- _TASK OBJECTIVE_
Look in the data below for the line that contains "### What did". Copy that line and the remaining lines exactly.

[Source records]
Start of Block

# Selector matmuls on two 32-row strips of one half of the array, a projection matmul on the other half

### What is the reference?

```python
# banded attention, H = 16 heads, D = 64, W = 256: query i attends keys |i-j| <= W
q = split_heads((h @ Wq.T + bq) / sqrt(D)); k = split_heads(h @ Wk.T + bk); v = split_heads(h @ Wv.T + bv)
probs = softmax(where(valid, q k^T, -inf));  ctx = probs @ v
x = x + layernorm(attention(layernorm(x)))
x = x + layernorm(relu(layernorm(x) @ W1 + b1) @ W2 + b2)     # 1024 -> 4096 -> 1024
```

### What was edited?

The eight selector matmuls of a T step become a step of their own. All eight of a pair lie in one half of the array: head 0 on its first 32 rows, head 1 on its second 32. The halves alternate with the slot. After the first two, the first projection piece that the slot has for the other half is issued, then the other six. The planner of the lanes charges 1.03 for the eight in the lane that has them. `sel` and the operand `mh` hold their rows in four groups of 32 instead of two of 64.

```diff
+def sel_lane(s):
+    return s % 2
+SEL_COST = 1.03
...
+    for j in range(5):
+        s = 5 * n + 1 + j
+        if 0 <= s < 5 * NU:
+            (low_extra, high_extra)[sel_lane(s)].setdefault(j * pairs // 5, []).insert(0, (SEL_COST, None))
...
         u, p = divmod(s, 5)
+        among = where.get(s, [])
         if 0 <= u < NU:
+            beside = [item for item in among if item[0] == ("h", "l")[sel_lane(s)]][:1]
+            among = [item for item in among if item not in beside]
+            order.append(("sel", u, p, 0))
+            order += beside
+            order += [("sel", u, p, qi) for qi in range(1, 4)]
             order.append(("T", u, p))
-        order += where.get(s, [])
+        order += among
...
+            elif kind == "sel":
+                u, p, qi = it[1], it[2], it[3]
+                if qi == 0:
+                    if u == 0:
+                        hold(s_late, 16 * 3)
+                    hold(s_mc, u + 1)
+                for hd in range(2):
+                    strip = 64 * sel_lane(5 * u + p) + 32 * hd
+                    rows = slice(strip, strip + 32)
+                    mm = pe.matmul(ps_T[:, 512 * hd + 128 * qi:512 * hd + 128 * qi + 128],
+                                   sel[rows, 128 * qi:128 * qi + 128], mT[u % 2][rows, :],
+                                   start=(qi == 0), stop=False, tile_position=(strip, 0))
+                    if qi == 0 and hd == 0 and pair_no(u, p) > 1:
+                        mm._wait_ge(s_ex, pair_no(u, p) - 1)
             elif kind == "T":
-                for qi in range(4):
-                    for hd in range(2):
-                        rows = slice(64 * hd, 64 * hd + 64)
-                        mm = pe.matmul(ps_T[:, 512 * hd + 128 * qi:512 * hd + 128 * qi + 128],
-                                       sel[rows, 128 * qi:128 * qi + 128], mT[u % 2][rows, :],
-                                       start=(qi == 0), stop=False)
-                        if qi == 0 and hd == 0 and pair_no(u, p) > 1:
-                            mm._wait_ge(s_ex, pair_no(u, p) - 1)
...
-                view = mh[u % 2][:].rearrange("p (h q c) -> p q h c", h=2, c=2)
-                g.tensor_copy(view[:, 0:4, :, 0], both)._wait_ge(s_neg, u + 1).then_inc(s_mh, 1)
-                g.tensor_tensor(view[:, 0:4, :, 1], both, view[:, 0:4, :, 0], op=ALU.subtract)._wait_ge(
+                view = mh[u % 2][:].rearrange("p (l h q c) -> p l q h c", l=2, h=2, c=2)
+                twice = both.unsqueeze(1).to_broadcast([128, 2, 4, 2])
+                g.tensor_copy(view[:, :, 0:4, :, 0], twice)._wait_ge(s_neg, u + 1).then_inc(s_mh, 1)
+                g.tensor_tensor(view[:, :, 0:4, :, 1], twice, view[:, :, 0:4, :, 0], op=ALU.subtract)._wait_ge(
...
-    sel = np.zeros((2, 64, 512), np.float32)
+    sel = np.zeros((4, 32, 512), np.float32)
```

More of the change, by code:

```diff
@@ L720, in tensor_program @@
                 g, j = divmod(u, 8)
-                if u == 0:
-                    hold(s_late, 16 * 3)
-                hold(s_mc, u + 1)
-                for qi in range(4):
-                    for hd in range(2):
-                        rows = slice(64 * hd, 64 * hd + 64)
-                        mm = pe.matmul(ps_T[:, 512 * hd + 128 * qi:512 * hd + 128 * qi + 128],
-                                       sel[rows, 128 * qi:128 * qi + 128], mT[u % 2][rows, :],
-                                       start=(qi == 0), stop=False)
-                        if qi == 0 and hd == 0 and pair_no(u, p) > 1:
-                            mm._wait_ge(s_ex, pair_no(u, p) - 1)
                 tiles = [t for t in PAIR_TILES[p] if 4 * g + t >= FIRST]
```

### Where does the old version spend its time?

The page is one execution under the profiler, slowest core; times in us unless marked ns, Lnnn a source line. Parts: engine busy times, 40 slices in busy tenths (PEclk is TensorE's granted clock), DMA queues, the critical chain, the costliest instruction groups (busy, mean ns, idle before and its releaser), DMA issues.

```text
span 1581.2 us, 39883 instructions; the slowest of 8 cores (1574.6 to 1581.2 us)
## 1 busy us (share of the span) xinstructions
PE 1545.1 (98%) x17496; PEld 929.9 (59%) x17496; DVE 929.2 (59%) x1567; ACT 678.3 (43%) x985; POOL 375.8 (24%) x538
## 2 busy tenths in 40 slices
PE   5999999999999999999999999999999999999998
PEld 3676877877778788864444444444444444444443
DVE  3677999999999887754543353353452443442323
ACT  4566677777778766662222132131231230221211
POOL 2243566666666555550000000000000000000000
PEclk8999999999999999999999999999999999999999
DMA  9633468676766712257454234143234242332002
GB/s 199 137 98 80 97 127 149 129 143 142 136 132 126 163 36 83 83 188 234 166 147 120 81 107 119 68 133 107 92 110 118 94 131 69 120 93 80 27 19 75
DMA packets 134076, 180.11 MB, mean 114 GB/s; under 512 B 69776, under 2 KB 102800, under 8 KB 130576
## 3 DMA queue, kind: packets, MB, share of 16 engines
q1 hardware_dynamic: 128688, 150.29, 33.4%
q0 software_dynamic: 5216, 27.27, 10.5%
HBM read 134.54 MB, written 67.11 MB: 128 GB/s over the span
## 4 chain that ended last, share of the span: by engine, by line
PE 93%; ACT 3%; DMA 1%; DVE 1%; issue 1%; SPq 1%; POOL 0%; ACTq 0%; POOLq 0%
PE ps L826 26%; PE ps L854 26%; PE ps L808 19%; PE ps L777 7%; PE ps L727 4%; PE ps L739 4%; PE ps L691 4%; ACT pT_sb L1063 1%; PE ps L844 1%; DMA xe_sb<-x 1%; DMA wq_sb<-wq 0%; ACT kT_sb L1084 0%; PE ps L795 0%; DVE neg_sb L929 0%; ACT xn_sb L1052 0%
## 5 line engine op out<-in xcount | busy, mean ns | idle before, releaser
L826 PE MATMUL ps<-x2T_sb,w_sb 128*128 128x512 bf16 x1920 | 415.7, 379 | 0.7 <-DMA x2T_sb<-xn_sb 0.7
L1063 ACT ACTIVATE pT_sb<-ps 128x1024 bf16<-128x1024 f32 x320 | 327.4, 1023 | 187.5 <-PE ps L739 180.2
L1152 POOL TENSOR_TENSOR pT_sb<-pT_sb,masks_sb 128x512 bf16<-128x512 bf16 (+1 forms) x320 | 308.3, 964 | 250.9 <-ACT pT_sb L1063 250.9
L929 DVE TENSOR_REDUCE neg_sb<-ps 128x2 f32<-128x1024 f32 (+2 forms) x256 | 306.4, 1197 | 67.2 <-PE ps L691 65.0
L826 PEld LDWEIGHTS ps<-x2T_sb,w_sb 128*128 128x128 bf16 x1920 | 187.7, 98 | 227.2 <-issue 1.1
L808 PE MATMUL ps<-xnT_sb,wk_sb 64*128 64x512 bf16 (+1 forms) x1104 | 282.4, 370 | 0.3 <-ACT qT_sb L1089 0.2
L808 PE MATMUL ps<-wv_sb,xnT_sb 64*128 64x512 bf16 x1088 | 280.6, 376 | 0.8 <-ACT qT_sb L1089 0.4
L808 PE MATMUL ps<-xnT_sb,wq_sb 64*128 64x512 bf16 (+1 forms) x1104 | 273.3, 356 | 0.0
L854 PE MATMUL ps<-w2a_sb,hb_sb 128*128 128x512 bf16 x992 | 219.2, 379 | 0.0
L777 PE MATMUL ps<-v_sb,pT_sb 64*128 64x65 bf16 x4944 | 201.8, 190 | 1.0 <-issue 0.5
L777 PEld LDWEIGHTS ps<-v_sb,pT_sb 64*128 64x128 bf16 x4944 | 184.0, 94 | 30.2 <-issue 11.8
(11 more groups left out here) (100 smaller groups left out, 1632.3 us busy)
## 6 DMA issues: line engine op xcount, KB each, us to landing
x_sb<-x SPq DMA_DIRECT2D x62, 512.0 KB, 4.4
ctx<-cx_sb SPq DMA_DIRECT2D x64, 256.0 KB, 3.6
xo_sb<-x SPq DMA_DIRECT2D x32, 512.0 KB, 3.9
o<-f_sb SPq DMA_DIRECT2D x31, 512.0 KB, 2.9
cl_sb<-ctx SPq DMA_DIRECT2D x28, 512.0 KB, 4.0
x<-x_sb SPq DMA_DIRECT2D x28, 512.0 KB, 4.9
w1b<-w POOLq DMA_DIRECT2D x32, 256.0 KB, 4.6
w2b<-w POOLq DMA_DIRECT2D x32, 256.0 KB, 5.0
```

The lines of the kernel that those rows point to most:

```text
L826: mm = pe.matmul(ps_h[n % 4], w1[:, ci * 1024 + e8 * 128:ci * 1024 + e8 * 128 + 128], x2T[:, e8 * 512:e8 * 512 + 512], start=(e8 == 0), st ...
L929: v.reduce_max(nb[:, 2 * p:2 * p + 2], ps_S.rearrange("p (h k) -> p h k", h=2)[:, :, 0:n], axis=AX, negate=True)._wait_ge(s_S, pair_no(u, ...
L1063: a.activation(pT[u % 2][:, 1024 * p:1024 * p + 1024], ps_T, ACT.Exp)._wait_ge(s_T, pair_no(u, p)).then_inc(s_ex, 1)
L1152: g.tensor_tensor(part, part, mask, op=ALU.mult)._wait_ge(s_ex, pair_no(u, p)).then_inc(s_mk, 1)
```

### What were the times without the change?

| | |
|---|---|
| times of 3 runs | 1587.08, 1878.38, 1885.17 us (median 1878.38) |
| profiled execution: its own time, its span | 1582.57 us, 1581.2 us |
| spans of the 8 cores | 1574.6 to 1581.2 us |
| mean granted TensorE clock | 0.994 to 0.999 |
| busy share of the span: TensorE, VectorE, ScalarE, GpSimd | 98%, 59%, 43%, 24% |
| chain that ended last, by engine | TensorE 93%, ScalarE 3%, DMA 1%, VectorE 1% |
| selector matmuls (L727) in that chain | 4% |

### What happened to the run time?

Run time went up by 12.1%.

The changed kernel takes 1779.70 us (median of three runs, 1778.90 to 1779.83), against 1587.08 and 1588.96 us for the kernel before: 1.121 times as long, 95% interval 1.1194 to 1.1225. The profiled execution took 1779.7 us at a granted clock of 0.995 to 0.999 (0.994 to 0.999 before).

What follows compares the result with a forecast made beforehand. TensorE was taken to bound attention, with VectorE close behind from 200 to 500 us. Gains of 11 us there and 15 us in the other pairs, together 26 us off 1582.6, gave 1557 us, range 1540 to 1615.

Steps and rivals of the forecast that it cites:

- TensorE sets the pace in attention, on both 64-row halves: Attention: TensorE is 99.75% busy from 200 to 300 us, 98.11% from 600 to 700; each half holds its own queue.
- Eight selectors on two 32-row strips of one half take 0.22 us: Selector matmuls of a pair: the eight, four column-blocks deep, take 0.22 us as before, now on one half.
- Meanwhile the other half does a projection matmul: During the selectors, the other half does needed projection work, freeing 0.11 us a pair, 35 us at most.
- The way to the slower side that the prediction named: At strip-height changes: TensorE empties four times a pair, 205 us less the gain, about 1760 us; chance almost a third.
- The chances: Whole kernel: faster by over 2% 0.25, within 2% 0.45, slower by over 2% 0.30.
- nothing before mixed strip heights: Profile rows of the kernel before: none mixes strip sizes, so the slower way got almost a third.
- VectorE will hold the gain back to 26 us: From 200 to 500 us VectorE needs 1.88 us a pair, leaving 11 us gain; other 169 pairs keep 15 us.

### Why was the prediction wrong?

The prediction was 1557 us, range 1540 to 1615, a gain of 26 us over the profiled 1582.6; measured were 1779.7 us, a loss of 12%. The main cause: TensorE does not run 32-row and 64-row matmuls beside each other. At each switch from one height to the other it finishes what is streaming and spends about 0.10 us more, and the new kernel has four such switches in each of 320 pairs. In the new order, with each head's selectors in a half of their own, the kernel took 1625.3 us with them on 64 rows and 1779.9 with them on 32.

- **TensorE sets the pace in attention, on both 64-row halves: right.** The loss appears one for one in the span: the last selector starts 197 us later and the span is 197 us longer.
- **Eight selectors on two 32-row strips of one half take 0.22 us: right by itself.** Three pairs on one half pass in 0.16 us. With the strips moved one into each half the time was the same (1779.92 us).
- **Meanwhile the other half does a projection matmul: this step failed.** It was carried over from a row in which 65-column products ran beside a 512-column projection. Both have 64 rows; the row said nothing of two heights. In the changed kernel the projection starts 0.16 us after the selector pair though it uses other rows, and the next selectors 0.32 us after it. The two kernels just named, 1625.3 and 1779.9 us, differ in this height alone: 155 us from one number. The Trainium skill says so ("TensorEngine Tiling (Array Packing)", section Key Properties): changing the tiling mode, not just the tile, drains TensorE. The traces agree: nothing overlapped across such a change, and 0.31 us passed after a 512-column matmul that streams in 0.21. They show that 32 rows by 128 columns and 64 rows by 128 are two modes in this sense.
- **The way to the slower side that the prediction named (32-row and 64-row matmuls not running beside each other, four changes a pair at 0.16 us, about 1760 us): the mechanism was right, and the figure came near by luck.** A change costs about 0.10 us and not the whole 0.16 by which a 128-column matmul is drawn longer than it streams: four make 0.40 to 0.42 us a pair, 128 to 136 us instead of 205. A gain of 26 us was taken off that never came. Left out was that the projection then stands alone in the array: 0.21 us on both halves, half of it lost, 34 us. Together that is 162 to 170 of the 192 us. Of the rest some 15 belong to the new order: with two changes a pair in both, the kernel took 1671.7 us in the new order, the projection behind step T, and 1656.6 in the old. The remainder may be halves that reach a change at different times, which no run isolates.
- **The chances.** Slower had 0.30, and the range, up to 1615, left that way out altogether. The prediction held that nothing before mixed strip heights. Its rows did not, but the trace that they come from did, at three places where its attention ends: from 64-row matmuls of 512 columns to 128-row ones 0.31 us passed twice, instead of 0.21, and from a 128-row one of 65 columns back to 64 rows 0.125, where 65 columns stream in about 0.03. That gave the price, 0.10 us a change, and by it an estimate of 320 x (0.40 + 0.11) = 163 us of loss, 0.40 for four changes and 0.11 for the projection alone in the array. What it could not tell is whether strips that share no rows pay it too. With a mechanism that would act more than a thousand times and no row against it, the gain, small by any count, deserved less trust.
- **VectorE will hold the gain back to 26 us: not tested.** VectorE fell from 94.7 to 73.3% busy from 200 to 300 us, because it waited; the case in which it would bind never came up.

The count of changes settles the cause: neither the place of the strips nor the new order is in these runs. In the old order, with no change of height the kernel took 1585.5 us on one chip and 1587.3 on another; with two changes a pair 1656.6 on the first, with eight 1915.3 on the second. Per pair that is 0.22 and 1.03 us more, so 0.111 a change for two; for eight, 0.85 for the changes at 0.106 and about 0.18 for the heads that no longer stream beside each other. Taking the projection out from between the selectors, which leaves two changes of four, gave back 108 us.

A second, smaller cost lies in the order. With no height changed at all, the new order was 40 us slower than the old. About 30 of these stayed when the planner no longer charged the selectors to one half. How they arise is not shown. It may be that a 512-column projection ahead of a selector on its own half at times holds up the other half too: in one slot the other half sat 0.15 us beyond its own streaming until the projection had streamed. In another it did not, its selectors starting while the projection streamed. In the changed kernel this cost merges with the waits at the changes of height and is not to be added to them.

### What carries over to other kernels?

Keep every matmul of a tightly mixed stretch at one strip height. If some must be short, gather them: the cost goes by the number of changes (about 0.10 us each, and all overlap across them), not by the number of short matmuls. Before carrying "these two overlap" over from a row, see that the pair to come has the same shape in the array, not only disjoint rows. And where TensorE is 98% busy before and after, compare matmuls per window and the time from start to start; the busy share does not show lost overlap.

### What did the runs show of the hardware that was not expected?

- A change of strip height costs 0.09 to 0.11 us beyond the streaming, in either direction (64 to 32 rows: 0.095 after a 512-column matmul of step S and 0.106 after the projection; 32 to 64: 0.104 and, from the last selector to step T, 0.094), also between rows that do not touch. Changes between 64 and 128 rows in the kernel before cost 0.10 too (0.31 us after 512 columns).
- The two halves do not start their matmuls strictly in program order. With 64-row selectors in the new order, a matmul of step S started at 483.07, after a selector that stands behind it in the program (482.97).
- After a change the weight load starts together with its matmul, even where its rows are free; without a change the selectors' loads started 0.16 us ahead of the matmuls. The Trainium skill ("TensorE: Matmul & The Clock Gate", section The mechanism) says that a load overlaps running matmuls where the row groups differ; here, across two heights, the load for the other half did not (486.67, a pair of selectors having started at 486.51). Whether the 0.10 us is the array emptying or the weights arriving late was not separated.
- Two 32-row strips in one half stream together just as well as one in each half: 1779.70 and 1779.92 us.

End of Block

- _ANSWER SPACE_
### What did the runs show of the hardware that was not expected?

- A change of strip height costs 0.09 to 0.11 us beyond the streaming, in either direction (64 to 32 rows: 0.095 after a 512-column matmul of step S and 0.106 after the projection; 32 to 64: 0.104 and, from the last selector to step T, 0.094), also between rows that do not touch. Changes between 64 and 128 rows in the kernel before cost 0.10 too (0.31 us after 512 columns).
- The two halves do not start their matmuls strictly in program order. With 64-row selectors in the new order, a matmul of step S started at 483.07, after a selector that stands behind it in the program (482.97).
- After a change the weight load starts together with its matmul, even where its rows are free; without a change the selectors' loads started 0.16 us ahead of the matmuls. The Trainium skill ("TensorE: Matmul & The Clock Gate", section The mechanism) says that a load overlaps running matmuls where the row groups differ; here, across two heights, the load for the other half did not (486.67, a pair of selectors having started at 486.51). Whether the 0.10 us is the array emptying or the weights arriving late was not separated.
- Two 32-row strips in one half stream together just as well as one in each half: 1779.70 and 1779.92 us.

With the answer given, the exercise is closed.